Dataset excerpts
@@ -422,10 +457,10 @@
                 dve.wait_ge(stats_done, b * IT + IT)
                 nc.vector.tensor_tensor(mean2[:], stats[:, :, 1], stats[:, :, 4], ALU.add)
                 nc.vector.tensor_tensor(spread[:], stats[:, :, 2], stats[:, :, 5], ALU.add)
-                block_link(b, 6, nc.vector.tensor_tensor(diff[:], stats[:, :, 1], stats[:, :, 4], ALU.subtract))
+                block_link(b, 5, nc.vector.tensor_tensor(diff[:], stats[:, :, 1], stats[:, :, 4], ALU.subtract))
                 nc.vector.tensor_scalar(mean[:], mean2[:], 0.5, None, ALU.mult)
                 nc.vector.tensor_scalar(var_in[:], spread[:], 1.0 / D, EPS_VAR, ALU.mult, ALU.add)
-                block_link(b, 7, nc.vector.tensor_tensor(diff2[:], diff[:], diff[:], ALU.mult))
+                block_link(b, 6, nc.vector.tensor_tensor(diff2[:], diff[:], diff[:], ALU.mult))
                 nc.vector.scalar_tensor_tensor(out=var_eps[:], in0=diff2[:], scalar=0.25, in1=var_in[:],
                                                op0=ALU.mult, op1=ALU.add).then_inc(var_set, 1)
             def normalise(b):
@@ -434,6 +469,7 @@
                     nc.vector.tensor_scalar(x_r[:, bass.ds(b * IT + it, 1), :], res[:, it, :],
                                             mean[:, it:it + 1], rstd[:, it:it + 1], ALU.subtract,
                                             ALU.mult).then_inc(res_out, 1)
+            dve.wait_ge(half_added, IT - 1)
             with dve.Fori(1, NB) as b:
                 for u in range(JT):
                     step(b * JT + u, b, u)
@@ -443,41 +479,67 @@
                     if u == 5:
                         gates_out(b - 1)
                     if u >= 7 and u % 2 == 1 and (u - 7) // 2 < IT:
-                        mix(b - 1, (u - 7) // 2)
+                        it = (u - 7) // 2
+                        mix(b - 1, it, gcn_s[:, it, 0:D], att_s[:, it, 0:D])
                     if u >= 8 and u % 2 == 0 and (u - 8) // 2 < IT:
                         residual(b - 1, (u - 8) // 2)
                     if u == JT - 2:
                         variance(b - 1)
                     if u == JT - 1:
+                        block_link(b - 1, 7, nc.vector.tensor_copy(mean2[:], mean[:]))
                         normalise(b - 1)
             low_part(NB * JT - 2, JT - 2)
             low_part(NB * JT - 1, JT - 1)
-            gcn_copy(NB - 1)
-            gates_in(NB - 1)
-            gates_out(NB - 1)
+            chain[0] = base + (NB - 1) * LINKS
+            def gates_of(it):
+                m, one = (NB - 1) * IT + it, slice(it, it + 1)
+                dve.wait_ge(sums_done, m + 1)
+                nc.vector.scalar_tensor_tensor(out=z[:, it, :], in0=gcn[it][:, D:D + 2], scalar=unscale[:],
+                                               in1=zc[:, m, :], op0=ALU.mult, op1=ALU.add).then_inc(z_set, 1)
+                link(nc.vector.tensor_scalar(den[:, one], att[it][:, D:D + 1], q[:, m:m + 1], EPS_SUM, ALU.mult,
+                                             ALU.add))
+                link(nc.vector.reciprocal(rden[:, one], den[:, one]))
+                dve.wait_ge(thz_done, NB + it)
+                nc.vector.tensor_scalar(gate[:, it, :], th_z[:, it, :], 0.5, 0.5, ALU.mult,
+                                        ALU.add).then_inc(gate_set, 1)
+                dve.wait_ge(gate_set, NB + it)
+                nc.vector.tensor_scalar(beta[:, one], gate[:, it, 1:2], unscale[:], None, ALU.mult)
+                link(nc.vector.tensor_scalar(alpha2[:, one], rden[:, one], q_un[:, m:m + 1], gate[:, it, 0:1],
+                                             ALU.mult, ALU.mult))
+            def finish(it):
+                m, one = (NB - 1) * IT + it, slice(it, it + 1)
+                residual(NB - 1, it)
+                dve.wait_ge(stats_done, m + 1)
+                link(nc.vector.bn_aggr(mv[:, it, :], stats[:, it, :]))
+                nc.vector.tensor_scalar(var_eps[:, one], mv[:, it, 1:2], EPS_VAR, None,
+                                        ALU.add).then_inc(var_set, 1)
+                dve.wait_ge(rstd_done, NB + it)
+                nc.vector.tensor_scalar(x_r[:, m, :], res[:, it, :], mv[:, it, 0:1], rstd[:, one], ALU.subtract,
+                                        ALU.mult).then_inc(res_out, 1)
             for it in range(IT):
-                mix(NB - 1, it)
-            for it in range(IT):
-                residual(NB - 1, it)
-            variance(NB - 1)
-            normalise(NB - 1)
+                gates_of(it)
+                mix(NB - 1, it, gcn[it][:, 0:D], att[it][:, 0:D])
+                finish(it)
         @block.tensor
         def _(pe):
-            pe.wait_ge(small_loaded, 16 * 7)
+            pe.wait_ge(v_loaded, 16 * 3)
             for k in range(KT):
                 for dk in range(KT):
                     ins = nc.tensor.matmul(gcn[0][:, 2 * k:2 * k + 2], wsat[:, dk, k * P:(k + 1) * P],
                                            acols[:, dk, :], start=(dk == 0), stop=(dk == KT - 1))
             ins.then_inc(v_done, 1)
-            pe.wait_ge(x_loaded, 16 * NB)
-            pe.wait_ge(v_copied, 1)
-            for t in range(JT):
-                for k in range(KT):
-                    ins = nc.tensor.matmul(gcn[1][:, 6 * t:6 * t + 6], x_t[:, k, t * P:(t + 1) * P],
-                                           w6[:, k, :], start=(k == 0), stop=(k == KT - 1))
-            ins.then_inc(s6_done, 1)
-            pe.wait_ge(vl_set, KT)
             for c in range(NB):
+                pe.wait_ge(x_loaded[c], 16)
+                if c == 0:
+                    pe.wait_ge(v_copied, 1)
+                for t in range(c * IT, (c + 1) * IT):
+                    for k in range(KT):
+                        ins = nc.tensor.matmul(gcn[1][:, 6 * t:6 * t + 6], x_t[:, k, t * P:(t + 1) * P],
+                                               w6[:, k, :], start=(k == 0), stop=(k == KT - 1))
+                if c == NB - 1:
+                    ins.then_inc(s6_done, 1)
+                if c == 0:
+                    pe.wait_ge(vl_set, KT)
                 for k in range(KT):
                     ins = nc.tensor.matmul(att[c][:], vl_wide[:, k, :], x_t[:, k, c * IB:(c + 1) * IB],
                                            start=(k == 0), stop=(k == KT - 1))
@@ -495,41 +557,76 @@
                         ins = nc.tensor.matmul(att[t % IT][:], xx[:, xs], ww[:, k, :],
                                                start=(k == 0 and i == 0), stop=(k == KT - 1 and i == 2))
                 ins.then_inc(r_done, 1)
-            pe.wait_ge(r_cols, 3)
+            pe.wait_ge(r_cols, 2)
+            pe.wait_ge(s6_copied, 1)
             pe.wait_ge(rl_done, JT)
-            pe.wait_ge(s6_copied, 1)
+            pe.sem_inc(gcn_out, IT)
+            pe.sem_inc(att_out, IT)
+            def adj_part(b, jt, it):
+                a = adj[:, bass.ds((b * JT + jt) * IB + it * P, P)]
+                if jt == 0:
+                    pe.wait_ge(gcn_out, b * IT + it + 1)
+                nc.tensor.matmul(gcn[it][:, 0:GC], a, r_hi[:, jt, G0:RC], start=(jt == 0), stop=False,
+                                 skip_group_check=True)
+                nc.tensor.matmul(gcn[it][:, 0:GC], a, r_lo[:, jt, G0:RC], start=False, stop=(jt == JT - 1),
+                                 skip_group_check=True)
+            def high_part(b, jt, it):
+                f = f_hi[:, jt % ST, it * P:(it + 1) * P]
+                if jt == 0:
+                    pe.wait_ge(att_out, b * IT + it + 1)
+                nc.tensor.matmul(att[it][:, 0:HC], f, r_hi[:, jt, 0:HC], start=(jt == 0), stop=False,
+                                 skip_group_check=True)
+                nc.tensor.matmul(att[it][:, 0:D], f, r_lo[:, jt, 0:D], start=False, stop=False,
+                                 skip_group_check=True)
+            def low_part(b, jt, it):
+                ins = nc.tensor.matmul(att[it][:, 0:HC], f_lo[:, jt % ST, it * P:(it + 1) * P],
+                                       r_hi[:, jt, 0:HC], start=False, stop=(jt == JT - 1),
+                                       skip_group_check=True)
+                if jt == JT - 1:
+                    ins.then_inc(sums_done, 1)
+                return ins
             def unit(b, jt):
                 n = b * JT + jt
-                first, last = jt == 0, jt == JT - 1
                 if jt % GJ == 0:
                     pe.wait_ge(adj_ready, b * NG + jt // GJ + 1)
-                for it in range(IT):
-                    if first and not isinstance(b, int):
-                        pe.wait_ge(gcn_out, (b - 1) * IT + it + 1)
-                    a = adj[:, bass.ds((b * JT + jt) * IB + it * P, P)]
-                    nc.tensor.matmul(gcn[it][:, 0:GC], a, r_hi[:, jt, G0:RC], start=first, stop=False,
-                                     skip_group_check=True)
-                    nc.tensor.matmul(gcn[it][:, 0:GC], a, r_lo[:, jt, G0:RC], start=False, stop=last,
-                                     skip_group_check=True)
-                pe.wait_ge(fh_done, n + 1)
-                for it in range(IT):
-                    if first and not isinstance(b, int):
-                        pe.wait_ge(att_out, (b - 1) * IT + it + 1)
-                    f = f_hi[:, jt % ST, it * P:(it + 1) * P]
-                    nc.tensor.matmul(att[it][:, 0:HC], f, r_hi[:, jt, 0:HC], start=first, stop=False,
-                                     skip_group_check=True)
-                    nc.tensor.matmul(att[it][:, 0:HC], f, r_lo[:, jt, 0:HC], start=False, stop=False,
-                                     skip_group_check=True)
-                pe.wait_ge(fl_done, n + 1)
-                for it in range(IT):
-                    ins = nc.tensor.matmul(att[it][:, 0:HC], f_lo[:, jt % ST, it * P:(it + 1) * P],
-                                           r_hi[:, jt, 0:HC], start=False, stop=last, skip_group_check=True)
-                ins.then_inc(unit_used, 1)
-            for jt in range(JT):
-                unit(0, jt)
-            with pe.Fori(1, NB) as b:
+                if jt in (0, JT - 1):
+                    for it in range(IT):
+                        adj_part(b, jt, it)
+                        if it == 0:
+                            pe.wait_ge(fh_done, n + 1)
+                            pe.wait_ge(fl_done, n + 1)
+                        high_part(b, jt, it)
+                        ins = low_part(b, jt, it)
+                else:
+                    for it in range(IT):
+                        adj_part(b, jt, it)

---

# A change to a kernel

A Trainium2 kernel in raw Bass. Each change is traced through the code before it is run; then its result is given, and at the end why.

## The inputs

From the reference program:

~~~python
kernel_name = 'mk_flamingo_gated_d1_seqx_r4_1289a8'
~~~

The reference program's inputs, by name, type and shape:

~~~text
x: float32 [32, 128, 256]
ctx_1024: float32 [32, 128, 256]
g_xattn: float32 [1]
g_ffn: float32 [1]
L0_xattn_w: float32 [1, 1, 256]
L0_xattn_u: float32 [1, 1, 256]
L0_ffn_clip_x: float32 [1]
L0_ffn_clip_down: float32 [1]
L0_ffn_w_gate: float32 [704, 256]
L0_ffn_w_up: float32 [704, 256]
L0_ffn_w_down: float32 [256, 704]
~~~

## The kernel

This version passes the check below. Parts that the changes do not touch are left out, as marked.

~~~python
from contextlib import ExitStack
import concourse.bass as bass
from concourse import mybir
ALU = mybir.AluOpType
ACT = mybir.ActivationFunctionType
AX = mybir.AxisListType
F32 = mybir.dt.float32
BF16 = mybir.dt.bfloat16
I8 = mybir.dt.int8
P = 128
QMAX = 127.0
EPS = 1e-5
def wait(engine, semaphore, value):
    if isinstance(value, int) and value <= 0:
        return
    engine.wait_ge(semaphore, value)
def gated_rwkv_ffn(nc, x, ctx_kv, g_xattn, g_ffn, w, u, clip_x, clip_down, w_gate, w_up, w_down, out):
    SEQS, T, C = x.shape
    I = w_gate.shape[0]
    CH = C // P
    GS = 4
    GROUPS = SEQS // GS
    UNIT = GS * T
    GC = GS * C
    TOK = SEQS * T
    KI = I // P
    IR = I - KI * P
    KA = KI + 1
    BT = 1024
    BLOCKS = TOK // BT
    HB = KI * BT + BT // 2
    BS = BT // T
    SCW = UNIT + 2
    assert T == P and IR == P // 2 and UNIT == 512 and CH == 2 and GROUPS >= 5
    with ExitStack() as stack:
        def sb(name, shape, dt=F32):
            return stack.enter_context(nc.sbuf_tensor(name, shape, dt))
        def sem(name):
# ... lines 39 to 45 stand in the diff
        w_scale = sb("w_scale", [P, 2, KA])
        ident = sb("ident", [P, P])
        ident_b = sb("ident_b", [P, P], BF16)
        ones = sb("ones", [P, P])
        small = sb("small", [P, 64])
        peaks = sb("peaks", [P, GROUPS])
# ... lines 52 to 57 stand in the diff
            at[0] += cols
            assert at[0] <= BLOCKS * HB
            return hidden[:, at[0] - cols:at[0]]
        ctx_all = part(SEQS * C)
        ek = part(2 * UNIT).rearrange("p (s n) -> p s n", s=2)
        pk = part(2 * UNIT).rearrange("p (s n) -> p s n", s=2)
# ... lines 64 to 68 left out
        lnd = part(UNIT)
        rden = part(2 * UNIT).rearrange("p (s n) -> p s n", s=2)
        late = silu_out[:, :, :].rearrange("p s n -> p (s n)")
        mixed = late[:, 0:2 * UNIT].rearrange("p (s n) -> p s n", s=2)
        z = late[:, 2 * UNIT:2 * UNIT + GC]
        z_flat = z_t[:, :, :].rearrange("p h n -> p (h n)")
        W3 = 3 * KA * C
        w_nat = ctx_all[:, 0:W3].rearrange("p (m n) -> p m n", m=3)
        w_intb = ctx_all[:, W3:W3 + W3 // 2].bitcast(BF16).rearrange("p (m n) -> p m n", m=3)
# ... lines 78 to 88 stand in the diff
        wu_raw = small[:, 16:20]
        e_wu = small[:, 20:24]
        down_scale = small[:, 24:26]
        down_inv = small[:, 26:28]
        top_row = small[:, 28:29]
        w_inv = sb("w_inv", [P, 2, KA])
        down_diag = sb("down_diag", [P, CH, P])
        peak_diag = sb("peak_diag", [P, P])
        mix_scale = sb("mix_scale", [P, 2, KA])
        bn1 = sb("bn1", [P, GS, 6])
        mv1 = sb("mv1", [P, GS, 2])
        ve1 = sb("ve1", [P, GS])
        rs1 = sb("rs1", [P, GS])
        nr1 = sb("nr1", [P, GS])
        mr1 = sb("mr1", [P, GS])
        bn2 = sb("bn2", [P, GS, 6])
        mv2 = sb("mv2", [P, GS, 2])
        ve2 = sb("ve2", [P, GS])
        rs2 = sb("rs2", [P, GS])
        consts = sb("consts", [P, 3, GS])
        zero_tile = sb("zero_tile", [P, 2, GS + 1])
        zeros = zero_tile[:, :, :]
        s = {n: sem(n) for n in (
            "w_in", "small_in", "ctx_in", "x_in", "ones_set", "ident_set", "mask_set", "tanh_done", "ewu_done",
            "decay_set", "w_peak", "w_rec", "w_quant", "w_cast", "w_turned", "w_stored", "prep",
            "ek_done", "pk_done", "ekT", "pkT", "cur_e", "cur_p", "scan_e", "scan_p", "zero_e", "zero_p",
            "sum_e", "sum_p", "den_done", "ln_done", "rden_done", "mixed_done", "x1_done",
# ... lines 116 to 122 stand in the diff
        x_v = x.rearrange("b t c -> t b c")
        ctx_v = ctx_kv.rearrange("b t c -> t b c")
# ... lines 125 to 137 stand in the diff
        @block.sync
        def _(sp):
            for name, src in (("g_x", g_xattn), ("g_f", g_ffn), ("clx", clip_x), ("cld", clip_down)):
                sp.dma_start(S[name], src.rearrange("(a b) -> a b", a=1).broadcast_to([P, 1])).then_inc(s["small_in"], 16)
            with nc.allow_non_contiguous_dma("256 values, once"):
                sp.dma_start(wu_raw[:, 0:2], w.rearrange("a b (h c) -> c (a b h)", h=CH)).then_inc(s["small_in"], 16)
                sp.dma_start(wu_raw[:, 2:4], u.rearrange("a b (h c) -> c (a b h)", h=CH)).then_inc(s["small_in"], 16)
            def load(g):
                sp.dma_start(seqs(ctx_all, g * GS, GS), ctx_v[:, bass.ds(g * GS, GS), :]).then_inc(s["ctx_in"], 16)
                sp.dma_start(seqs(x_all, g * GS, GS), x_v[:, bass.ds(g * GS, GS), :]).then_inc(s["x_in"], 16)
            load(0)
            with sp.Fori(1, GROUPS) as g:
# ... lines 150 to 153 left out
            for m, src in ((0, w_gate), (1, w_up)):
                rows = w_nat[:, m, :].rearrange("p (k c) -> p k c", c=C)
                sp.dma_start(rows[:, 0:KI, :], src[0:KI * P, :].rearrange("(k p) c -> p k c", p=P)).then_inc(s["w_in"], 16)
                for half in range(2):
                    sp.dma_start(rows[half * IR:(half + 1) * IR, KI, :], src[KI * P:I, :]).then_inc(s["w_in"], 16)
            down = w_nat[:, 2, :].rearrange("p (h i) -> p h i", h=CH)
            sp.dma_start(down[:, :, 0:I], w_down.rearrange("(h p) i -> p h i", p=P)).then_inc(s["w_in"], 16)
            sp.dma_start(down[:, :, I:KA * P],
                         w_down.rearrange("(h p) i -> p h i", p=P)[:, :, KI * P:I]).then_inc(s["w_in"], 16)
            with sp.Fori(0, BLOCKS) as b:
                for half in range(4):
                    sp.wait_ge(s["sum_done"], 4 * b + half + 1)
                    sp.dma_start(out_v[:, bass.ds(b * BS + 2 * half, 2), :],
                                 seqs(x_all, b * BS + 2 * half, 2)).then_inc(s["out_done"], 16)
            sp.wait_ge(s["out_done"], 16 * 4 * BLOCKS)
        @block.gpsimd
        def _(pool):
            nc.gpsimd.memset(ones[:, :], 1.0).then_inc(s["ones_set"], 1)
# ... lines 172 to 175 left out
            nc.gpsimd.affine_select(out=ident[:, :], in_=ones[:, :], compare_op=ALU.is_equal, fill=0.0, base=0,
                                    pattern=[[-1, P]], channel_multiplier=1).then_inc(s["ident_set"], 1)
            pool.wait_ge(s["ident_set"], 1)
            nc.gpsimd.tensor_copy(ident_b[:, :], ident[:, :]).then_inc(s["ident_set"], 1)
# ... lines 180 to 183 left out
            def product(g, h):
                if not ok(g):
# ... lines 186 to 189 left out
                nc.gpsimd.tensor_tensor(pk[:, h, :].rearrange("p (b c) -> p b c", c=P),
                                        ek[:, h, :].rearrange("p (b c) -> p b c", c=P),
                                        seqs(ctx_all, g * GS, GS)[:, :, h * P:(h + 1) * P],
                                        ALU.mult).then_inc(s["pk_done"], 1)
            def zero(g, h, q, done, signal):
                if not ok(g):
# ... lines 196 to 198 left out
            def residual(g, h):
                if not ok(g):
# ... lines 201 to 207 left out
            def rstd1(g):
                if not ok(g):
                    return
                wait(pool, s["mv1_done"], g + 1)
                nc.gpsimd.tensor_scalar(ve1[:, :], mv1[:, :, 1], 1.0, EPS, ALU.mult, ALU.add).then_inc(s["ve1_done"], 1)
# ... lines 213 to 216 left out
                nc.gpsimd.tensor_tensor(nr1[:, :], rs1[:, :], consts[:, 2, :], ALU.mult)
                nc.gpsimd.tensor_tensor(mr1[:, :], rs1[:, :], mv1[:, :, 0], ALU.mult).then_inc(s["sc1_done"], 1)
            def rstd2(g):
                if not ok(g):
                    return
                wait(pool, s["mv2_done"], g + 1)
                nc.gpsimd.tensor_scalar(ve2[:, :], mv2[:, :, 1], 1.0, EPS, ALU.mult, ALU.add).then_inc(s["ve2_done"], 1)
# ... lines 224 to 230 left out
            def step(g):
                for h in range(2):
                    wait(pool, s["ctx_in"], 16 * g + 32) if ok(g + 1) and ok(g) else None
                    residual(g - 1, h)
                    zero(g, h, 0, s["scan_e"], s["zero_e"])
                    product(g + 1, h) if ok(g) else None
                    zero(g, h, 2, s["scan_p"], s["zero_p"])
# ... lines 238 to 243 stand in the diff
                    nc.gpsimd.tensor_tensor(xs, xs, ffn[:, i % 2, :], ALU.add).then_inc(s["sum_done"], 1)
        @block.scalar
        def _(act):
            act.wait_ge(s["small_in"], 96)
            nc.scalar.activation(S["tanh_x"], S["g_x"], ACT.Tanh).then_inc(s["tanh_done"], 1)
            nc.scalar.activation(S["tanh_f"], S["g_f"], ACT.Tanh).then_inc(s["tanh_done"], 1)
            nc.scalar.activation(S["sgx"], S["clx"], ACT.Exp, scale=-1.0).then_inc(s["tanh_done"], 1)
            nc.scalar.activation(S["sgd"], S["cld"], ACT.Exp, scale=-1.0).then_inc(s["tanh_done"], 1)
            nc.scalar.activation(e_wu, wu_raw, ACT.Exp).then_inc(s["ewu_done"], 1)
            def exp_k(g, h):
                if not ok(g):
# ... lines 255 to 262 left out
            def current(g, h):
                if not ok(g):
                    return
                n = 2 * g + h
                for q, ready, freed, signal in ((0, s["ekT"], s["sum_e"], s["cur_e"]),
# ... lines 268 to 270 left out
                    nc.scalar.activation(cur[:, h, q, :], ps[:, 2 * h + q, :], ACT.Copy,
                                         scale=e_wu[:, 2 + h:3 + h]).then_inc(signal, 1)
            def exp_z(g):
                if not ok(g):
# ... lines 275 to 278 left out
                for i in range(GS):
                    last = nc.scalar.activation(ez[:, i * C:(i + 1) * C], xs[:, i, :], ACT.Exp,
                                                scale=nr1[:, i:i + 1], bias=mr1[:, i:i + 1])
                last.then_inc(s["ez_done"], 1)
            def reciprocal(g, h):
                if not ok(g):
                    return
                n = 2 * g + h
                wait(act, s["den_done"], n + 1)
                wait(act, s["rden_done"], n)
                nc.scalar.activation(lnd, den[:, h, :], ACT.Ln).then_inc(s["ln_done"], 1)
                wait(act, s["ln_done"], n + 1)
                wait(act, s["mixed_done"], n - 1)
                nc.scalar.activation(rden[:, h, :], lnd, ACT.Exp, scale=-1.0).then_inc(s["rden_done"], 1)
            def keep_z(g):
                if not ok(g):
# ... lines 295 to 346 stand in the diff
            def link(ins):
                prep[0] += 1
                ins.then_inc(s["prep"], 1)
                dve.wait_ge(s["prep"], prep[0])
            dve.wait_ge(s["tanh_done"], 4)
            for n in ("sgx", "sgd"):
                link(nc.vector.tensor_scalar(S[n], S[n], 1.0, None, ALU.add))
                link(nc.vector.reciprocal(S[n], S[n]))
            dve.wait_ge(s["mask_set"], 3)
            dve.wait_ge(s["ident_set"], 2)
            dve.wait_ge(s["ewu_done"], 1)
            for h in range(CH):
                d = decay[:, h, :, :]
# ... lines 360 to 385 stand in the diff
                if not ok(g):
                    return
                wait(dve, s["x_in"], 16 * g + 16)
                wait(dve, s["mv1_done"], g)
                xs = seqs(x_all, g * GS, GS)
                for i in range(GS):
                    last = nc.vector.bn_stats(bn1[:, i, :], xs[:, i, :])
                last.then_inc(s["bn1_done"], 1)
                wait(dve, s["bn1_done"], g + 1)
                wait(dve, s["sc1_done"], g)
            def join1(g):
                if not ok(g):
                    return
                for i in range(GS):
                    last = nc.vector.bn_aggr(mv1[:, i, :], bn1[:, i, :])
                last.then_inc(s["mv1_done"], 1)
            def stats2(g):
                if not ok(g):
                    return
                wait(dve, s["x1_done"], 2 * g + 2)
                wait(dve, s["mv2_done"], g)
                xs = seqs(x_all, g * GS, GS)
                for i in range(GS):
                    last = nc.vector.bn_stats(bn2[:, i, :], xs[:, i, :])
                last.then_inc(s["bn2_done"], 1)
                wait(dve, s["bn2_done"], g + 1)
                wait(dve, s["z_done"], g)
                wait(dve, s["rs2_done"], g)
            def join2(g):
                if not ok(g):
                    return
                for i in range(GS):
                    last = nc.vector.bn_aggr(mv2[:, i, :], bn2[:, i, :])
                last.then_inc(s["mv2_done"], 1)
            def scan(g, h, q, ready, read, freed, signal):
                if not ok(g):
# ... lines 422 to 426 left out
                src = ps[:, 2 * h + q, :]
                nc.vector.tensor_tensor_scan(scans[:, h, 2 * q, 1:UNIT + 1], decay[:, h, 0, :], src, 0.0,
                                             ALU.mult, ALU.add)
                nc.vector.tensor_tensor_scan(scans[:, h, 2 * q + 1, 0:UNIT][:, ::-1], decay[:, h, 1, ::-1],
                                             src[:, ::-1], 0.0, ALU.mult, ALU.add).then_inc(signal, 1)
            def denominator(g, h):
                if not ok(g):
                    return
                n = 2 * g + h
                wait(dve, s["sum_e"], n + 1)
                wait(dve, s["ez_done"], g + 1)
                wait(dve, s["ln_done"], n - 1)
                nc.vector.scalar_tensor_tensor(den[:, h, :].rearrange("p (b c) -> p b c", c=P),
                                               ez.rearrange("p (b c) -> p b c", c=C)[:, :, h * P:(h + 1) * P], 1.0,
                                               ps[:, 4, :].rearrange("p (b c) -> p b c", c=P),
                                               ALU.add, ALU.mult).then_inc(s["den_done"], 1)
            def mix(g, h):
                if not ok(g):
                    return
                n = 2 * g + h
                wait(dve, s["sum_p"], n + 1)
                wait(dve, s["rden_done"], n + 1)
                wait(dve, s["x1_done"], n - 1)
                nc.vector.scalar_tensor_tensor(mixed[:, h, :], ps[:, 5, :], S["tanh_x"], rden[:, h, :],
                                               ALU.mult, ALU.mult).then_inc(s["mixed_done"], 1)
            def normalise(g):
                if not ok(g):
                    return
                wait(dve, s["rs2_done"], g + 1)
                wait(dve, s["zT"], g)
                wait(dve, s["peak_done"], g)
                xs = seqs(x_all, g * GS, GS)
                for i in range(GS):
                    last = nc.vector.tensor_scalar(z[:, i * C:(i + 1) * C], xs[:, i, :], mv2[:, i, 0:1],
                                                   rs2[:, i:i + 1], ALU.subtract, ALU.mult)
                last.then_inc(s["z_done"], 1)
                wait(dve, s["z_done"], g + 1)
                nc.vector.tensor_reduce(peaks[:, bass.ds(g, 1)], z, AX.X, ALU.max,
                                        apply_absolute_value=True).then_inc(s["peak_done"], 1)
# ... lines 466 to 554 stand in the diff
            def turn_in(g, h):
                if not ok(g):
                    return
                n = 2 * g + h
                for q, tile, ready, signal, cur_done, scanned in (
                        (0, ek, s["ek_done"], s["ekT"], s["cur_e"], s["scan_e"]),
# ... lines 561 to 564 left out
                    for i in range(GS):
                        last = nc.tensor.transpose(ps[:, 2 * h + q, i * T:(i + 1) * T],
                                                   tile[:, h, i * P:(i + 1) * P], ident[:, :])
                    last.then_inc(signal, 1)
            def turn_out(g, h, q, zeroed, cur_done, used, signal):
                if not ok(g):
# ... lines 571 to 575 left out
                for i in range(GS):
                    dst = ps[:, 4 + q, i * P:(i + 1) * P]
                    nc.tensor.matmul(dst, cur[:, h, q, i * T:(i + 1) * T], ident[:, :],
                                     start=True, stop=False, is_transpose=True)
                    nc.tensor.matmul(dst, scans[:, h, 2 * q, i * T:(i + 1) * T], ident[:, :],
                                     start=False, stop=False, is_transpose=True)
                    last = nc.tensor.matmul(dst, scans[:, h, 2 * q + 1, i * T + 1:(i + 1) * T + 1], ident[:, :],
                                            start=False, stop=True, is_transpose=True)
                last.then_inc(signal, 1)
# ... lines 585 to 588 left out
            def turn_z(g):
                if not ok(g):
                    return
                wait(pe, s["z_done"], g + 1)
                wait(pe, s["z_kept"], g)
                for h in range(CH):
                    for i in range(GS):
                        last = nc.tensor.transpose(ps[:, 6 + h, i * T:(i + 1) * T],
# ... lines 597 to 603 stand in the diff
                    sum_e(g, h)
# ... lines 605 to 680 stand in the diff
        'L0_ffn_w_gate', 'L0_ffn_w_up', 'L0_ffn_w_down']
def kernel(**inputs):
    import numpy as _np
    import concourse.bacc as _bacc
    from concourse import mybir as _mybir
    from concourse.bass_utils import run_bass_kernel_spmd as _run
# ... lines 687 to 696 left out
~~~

*TASK PROMPT*. Taking the entries above, print exactly the lines starting at the line with "-422,10 +457,10 @@" and ending at the line with "stats[:, :, 4], ALU.add)", both included.

*RESPONSE AREA*.
@@ -422,10 +457,10 @@
                 dve.wait_ge(stats_done, b * IT + IT)
                 nc.vector.tensor_tensor(mean2[:], stats[:, :, 1], stats[:, :, 4], ALU.add)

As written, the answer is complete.